The editorial team under the supervision of Mr Justice Langstaff – of which Steven Snowden QC is the most senior Barrister member – finished its work earlier this summer on the new edition of the Judicial College Guidelines for the Assessment of General Damages in Personal Injury Cases. The 14th edition is now published: it has just been made available electronically on Lawtel and print publication is imminent.

Apart from a general uprating for inflation and minor adjustment of some of the brackets and categories of injury to allow for reported decisions, key developments are:

  • A decision no longer to differentiate between awards for scarring by reference to gender, on the basis that it is indefensible as it adopts an outdated stereotype. The consequence has been a widening of the guideline bracket within which awards may fall, though it remains the case that the subjective reaction of the victim (whether male or female) to any scar and the extent, if any, to which scarring has affected them psychologically are of central importance. These will necessarily vary from individual to individual.
  • A reminder in Mr Justice Langstaff’s introduction that it is “a book of guidelines, not tramlines”, and that it will never be the case that it can cover every detail of every injury – leaving renewed scope for argument over the general damages figure in unusual cases.

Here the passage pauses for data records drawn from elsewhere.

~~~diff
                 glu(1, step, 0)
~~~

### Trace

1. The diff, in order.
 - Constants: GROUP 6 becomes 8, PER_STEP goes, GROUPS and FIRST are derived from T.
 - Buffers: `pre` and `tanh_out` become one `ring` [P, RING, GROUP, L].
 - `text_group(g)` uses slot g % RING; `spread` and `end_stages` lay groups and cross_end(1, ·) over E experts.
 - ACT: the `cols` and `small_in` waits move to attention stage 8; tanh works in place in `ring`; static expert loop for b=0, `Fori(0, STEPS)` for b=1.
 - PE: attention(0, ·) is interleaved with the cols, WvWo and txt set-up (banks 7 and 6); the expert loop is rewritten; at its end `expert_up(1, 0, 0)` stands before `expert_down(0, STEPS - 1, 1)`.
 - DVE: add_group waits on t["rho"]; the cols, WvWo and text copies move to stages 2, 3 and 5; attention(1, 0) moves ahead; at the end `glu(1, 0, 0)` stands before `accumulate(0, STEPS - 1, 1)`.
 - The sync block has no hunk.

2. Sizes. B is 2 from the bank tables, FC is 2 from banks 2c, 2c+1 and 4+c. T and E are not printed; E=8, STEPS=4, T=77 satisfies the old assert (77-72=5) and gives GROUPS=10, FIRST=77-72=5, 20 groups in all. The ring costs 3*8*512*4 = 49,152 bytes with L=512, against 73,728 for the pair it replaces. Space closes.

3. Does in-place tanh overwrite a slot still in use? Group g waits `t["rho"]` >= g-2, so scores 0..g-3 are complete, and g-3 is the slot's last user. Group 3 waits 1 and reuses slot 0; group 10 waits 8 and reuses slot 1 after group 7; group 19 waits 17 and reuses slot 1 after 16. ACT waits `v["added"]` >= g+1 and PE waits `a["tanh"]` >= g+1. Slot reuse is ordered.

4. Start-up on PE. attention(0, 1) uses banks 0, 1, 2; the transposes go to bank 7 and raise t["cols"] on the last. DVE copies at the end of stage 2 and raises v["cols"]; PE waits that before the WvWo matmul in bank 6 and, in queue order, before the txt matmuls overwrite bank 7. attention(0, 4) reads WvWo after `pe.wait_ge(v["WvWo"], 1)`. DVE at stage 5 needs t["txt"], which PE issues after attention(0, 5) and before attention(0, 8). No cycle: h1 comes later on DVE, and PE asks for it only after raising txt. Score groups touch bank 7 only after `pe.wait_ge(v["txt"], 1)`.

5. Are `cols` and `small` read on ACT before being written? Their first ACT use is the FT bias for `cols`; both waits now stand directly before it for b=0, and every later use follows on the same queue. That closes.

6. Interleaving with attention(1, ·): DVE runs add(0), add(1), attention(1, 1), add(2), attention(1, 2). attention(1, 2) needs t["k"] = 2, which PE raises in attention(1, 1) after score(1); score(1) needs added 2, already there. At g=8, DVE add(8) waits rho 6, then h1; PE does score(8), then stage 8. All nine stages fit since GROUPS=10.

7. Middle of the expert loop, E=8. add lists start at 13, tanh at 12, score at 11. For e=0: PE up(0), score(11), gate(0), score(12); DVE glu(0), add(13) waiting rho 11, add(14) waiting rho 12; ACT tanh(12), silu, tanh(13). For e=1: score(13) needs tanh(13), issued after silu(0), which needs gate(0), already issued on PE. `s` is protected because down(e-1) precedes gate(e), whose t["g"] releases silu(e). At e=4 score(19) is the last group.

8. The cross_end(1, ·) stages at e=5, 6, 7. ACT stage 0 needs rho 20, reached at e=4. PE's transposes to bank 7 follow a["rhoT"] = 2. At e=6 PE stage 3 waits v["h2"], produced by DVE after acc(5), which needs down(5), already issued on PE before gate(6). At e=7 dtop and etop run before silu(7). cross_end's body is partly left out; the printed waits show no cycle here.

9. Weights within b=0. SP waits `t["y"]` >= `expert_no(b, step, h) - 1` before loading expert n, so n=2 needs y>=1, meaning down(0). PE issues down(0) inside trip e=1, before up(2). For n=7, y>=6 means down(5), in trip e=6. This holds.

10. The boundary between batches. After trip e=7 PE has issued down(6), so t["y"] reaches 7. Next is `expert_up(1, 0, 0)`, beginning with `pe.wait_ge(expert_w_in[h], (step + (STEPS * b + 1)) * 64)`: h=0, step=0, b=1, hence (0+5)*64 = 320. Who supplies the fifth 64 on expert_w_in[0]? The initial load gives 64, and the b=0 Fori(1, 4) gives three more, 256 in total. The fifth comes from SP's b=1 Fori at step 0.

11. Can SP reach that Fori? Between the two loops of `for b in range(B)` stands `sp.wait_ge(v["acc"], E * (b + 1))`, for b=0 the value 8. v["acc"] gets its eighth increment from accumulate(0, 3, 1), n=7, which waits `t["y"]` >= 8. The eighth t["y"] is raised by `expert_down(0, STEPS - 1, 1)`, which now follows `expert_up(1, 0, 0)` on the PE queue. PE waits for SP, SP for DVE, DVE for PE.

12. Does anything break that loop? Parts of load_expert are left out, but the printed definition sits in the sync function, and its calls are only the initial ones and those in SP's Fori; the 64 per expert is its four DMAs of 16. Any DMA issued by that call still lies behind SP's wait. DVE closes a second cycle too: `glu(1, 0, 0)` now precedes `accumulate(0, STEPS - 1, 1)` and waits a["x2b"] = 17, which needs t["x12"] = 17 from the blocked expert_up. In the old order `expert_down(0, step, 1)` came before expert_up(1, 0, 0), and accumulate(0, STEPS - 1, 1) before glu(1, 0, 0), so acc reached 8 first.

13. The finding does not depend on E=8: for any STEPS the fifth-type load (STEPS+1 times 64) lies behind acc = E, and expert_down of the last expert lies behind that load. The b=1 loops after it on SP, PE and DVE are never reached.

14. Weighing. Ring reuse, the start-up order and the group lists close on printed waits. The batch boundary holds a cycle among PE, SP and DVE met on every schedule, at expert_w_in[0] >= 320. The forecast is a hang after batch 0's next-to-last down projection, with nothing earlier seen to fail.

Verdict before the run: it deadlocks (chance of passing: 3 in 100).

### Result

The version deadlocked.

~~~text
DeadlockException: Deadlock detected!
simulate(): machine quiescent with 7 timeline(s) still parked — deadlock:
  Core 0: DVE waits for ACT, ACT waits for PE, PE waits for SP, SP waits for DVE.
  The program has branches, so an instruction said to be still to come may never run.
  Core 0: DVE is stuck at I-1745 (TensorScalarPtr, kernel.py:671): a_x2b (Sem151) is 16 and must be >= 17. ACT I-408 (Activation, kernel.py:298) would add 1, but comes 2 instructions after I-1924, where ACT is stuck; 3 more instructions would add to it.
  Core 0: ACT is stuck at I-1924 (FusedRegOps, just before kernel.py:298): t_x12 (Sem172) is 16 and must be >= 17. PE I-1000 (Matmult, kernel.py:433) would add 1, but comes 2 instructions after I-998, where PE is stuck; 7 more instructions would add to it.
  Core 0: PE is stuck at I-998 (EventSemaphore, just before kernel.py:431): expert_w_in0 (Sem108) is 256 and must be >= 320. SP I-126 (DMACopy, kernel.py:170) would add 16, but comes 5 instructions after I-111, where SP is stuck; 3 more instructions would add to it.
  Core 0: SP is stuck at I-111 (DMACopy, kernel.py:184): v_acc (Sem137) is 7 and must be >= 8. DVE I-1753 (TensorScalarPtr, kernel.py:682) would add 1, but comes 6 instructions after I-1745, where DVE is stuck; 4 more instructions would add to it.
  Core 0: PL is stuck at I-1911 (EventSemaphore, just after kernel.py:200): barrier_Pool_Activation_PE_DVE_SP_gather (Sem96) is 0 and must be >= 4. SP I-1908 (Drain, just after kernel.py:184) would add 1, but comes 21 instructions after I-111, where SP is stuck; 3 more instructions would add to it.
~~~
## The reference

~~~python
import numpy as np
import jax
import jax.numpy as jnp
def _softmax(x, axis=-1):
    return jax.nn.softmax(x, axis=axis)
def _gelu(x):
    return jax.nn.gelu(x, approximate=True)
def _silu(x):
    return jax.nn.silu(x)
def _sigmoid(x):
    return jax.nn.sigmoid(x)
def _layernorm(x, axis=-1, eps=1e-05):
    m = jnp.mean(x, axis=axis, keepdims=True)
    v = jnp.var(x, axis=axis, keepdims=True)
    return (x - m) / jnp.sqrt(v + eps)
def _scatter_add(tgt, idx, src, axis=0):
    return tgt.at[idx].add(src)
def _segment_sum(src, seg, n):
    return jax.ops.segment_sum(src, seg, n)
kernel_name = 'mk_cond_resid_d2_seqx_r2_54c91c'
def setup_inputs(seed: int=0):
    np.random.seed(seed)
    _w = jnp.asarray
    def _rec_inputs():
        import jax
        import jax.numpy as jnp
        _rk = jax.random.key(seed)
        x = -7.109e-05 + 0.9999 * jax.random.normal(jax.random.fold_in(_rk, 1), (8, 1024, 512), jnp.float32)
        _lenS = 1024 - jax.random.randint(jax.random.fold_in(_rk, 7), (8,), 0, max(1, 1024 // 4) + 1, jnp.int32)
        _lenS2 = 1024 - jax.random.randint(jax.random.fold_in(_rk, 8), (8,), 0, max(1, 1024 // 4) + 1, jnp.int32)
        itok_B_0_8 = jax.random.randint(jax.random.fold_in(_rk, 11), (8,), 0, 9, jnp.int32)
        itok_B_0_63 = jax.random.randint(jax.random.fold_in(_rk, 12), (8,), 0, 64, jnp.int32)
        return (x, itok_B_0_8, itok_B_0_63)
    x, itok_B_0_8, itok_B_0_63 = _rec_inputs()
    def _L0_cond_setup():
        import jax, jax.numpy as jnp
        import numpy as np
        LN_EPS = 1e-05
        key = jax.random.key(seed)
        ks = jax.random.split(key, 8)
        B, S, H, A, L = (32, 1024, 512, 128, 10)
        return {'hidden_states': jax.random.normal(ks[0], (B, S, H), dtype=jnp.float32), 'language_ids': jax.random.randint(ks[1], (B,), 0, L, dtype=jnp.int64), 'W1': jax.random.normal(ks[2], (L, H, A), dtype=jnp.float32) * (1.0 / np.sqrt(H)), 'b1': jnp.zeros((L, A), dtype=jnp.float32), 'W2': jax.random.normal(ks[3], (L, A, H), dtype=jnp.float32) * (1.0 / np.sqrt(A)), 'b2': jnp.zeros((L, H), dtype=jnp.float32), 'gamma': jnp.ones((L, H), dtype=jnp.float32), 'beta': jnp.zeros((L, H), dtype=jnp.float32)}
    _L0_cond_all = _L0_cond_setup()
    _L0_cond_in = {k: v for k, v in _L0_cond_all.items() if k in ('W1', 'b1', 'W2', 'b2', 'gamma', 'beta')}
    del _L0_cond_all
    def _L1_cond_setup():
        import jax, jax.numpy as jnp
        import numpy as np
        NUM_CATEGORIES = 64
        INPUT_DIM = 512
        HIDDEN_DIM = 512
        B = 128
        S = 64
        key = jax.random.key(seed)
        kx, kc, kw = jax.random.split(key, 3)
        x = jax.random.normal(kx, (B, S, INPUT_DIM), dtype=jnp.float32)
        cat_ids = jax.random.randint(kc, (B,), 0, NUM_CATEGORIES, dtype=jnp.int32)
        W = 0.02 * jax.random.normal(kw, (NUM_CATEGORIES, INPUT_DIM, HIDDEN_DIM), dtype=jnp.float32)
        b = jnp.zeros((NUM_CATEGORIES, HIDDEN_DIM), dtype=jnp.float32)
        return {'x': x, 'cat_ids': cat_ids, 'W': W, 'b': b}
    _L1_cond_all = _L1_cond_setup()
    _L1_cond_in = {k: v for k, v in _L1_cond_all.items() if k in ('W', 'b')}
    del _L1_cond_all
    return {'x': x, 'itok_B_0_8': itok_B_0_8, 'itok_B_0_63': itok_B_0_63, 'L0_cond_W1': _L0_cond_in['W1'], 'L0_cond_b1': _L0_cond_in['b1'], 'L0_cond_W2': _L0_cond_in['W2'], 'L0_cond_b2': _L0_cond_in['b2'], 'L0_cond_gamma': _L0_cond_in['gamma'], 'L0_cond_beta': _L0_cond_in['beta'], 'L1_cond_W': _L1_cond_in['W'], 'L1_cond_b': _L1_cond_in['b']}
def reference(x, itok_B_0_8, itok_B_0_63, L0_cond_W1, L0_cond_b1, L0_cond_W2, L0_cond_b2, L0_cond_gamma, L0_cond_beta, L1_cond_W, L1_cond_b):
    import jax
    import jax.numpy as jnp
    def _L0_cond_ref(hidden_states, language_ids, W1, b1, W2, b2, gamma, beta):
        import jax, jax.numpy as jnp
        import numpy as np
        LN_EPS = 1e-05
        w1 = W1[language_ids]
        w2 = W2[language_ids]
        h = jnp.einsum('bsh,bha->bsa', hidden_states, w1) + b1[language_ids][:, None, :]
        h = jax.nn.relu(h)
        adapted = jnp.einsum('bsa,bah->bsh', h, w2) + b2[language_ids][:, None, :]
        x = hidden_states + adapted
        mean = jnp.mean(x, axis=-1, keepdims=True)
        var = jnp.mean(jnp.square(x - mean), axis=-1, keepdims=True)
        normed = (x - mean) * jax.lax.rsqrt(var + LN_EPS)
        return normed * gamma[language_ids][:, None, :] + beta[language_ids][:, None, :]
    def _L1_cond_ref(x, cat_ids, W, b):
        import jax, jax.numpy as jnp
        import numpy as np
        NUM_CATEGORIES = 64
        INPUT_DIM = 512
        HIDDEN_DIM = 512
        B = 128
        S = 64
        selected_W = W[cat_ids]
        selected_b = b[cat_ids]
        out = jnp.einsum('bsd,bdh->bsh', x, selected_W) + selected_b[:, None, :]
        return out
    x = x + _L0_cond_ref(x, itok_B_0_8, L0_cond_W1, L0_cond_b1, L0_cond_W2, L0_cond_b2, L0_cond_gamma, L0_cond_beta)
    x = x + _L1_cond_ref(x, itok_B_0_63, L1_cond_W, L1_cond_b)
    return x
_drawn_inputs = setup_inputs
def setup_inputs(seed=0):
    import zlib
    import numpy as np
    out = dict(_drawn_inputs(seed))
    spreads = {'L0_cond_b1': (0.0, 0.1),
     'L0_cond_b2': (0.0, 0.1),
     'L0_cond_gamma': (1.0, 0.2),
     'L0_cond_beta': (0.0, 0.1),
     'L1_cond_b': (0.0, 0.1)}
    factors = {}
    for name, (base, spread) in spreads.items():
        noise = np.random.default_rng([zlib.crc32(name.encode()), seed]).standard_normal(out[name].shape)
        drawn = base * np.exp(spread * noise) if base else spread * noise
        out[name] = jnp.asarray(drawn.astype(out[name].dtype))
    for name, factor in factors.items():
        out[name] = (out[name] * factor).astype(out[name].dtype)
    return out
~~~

  • A further reminder in the introduction that many of the decisions upon which the brackets are based were made many years ago in the light of then-current technologies and medicine. This may have influenced any assessment of the period during which the Court then making the award expected a victim would suffer, and the degree to which it then considered there would be pain, loss of function, or loss of amenity. The pace of technological and medical advance has, however, been quickening. On the one hand, the time during which a chronic or lifetime injury may have effect may be extended by increased life-spans; on the other, technological or medical advances may make injuries less painful, permit return of greater function, or allow for a quicker or more complete degree of recuperation than that which could have been predicted only a handful of years ago. There is room to argue that in an individual case such advances may call for an award which falls outside the range previously indicated by the Courts.

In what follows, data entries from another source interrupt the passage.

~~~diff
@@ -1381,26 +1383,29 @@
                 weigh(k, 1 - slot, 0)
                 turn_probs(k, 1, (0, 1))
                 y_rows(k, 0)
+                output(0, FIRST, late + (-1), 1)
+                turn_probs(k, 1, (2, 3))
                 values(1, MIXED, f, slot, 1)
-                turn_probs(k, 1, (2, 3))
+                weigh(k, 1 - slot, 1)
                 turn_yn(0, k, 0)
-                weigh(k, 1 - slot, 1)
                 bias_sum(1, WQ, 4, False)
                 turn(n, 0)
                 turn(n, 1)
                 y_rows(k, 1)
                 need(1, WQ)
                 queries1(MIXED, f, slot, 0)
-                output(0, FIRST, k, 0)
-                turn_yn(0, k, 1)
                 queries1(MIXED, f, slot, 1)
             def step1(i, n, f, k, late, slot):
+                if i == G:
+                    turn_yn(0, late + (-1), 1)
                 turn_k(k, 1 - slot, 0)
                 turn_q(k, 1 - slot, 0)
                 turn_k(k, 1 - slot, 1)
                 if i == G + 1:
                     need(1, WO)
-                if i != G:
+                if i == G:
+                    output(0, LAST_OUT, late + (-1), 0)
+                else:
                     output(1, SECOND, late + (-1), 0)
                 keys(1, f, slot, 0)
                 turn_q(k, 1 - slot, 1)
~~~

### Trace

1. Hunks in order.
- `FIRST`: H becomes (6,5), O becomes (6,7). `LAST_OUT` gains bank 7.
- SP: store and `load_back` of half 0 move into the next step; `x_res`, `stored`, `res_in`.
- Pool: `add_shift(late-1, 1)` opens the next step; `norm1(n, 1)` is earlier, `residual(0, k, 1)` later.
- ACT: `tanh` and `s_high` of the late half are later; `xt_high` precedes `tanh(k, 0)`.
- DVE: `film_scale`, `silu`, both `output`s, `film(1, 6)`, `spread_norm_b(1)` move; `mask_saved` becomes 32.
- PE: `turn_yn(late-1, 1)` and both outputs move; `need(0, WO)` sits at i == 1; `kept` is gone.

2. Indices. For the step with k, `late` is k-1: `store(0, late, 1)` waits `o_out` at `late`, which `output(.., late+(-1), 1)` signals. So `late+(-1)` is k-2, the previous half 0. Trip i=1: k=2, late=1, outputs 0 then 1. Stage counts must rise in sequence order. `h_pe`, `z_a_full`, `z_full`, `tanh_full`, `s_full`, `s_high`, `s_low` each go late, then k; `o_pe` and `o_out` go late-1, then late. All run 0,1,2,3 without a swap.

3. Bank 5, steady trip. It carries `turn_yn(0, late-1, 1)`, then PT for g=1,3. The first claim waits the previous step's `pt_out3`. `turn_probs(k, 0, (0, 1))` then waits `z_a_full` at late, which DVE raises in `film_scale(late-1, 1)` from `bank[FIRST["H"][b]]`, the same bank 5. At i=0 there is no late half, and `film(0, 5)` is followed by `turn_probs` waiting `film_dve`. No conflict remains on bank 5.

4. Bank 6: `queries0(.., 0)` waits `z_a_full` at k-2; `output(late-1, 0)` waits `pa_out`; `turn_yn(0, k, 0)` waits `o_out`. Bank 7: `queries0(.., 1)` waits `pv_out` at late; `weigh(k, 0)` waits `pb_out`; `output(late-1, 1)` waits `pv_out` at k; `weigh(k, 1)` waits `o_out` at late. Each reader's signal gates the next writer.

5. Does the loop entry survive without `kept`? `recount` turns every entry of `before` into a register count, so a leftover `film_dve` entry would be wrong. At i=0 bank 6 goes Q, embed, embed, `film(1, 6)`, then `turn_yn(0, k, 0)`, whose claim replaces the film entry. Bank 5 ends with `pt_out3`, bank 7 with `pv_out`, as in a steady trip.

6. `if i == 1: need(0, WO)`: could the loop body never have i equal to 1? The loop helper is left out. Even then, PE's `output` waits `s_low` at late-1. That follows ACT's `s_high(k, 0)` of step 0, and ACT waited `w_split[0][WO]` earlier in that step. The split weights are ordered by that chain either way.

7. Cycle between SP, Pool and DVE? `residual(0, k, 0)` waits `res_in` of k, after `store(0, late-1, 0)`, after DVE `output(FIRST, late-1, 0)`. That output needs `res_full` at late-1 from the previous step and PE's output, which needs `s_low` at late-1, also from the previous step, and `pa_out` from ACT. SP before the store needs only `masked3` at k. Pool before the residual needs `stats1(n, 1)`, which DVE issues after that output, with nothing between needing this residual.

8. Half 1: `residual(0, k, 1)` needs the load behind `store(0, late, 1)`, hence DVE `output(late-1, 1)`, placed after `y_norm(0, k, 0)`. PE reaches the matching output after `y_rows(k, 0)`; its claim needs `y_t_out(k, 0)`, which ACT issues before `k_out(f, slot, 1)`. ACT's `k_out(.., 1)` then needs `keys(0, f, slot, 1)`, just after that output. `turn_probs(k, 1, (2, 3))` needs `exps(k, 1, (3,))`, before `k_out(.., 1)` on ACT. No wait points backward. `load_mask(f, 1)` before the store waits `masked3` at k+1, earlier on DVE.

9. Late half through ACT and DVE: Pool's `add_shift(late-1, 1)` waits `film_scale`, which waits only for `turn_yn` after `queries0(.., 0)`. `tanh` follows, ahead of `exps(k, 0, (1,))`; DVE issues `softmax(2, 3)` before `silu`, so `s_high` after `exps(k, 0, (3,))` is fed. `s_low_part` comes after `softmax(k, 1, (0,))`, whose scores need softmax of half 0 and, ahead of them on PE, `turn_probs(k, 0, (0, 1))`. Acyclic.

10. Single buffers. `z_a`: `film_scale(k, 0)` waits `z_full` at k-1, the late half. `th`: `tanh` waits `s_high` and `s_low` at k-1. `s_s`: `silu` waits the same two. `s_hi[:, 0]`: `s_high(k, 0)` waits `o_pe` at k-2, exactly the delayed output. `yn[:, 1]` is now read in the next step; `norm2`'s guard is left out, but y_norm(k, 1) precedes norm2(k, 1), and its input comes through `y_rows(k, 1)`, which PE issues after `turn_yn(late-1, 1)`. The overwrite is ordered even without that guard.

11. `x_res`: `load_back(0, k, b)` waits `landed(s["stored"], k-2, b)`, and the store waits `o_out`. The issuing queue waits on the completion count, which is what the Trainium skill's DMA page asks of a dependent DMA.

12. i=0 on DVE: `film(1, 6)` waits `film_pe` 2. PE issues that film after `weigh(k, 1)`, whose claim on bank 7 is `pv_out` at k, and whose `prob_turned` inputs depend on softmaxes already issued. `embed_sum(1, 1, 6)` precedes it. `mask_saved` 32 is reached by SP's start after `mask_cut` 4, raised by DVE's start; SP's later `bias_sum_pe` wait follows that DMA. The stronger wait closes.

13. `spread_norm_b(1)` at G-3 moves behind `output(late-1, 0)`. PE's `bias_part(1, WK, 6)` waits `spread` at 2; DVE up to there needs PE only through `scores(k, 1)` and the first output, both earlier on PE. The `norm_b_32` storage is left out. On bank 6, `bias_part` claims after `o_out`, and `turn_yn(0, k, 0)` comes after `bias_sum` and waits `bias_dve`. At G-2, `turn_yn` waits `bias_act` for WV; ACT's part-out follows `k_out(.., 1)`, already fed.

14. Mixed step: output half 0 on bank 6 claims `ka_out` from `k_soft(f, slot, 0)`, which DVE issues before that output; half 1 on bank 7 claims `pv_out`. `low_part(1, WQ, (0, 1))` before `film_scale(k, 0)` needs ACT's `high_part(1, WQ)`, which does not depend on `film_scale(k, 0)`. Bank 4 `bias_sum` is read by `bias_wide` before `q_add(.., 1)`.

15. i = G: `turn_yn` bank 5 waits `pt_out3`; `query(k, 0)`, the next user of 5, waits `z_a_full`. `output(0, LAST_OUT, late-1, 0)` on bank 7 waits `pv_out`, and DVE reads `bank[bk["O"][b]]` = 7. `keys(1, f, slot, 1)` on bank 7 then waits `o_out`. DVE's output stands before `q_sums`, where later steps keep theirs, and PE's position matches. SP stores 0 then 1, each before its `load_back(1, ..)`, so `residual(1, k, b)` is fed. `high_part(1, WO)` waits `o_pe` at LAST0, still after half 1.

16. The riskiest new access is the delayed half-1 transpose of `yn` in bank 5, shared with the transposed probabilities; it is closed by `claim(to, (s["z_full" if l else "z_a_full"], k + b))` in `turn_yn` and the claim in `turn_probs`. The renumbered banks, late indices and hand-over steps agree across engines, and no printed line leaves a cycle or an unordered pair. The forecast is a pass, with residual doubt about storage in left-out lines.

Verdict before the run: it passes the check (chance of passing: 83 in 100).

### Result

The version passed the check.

  • Finally a reminder that – despite the increasing practice in smaller claims – the simple factor of the length of time for which symptoms are suffered is not the critical factor in assessing the award for a minor injury. Focussing on time alone takes insufficient account of the other factors by which the quantum of awards for minor injuries falls to be assessed, and may obscure the fact in many cases that recovery may not occur at an even pace over time, but may frequently be much more marked in the very early days of recuperation. Intelligent application of the Guidelines, rather than too casual a focus on the length of time for which it is said the injury was suffered – perhaps in the light of a report saying that some minor symptoms are ongoing – is called for.